Cox: The whole point of Confederate monuments is to celebrate white supremacy

The hundreds of monuments throughout the South - and beyond - serve as testimony to one group’s aggressive agenda to vindicate the Confederacy.|

The rally by white nationalists to defend the monument to Robert E. Lee in Charlottesville, Virginia and the destruction of a monument to Confederate soldiers in Durham, North Carolina, two days later have stoked the ongoing debate over these statues. President Donald Trump suggested on Tuesday that the torchlight rally by neo-Nazis and other white supremacists was merely a defense of the past: “So this week it's Robert E. Lee. I noticed that Stonewall Jackson is coming down. I wonder, is it George Washington next week? And is it Thomas Jefferson the week after? You know, you really do have to ask yourself, where does it stop?”

But are these monuments truly innocuous symbols of Confederate heritage, as their defenders argue? History tells us otherwise.

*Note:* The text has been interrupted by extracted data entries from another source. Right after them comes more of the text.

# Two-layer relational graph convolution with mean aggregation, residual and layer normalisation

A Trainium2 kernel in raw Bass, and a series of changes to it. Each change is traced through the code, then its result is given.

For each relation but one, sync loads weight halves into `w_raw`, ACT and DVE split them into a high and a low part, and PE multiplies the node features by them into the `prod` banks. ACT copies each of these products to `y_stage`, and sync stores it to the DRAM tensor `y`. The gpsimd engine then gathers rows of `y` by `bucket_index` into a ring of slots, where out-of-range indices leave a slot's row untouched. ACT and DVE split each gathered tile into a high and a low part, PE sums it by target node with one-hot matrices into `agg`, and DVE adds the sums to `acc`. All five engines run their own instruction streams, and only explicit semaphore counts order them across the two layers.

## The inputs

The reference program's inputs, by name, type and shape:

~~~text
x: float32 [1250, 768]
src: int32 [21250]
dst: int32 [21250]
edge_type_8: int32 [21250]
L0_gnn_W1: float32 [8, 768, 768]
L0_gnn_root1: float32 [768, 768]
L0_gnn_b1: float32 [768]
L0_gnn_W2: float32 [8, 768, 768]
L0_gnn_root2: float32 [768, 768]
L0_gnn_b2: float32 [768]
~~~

Almost none of the monuments were put up right after the Civil War. Some were erected during the civil rights era in the early 1960s, which coincided with the war's centennial, but the vast majority of monuments date to between 1895 and World War I. They were part of a campaign to paint the Southern cause in the Civil War as just and slavery as a benevolent institution, and their installation came against a backdrop of Jim Crow violence and oppression of African Americans. The monuments were put up as explicit symbols of white supremacy.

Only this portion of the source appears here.